NEW YORK (GenomeWeb News) – A substantial investor in Illumina's stock is suing the company alleging breach of fiduciary duty in connection with Roche's efforts to buy the San Diego-based company and its efforts to fend off that approach.
In a lawsuit filed with the US District Court, Southern District of New York this week, the plaintiffs, Vista Capital Management, seeks damages of more than $10 million.
Based in Geneva, Vista is a privately held financial services firm that owned more than 300,000 shares of Illumina stock during the periods covered by its lawsuit.
As of the end of 2012, Illumina has about 123 million shares of its common stock outstanding.
The litigation stems from Roche's efforts last year to buy Illumina and Illumina's subsequent rejections of the drug and diagnostic firm's overtures. Roche launched a hostile bid for Illumina initially at a price of $5.7 billion then upped the offer to $6.7 billion.

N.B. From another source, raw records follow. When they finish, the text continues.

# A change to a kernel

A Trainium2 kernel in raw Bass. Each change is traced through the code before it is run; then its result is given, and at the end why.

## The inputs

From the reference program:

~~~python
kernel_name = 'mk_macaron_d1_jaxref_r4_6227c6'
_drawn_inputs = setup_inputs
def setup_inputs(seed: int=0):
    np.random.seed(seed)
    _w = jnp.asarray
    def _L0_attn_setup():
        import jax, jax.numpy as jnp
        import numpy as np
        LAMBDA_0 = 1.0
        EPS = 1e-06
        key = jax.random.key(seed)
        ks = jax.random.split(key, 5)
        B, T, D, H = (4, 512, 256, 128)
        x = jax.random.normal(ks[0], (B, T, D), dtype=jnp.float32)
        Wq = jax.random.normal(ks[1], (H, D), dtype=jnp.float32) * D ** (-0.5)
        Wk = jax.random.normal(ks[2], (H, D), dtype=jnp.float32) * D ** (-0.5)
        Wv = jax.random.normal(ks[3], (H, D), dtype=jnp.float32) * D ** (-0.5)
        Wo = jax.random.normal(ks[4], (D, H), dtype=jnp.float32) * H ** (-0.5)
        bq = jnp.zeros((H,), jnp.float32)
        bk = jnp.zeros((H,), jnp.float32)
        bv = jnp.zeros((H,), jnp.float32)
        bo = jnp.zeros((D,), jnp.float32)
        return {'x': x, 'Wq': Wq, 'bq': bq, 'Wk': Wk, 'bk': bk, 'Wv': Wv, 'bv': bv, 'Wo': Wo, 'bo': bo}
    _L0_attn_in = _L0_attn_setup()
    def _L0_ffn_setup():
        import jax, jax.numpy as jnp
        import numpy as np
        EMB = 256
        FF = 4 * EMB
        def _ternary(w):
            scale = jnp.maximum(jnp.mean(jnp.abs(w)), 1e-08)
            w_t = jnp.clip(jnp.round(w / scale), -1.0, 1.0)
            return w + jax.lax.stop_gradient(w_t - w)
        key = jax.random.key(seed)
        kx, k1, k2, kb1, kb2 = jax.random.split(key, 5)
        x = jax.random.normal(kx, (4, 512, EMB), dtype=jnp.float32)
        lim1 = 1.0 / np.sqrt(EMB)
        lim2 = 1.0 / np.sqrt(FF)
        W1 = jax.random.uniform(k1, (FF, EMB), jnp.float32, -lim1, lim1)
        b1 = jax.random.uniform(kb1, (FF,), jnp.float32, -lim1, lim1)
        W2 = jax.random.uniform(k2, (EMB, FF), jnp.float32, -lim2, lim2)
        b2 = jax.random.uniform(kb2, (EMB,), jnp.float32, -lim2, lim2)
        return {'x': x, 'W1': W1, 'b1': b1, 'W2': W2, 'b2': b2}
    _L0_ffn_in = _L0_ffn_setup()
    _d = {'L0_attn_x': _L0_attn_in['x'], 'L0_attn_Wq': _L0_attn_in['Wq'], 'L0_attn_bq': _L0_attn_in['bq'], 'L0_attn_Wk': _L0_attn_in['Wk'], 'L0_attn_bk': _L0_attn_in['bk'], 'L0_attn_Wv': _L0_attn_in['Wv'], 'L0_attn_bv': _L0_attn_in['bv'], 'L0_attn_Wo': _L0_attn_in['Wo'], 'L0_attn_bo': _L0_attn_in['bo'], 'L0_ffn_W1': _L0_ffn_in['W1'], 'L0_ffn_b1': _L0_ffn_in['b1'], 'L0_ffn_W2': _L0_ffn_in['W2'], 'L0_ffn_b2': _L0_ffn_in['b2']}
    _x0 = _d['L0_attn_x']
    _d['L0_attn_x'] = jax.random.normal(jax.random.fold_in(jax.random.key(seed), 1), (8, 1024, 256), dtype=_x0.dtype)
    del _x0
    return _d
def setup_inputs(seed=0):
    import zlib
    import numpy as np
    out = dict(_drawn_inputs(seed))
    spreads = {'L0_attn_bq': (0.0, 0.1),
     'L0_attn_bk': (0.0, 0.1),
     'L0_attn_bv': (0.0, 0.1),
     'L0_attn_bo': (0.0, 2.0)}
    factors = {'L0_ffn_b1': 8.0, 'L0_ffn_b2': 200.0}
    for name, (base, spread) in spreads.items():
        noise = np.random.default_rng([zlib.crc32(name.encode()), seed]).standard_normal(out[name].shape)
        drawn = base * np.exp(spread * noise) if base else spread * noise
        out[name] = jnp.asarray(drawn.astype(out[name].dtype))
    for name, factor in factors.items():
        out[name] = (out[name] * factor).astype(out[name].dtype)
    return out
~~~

Roche eventually abandoned its efforts after Illumina implemented a poison pill provision, and its shareholders reelected several of Illumina's board members and rejected a maneuver by Roche intended to gain control of its board.
More recently, media reports surfaced that Roche had revisited plans to purchase Illumina for more than $8 billion. But a Roche official subsequently said that those plans were "off the table."
In its complaint, Vista alleges Illumina and its board's breach of fiduciary duties arise "from their self-interested refusal to enter into meaningful discussions or negotiations in response to multiple offers to acquire [Illumina] made by [Roche] at prices substantially above Illumina's market price."
In February 2012 Illumina had issued a statement to its shareholders recommending they reject Roche's bid. Vista alleges Illumina withheld material information and made misleading statements in that document, however. Specifically, Vista said that the company failed to provide meaningful information about its growth opportunities and financial projections, depriving shareholders of the ability to properly evaluate Roche's offer.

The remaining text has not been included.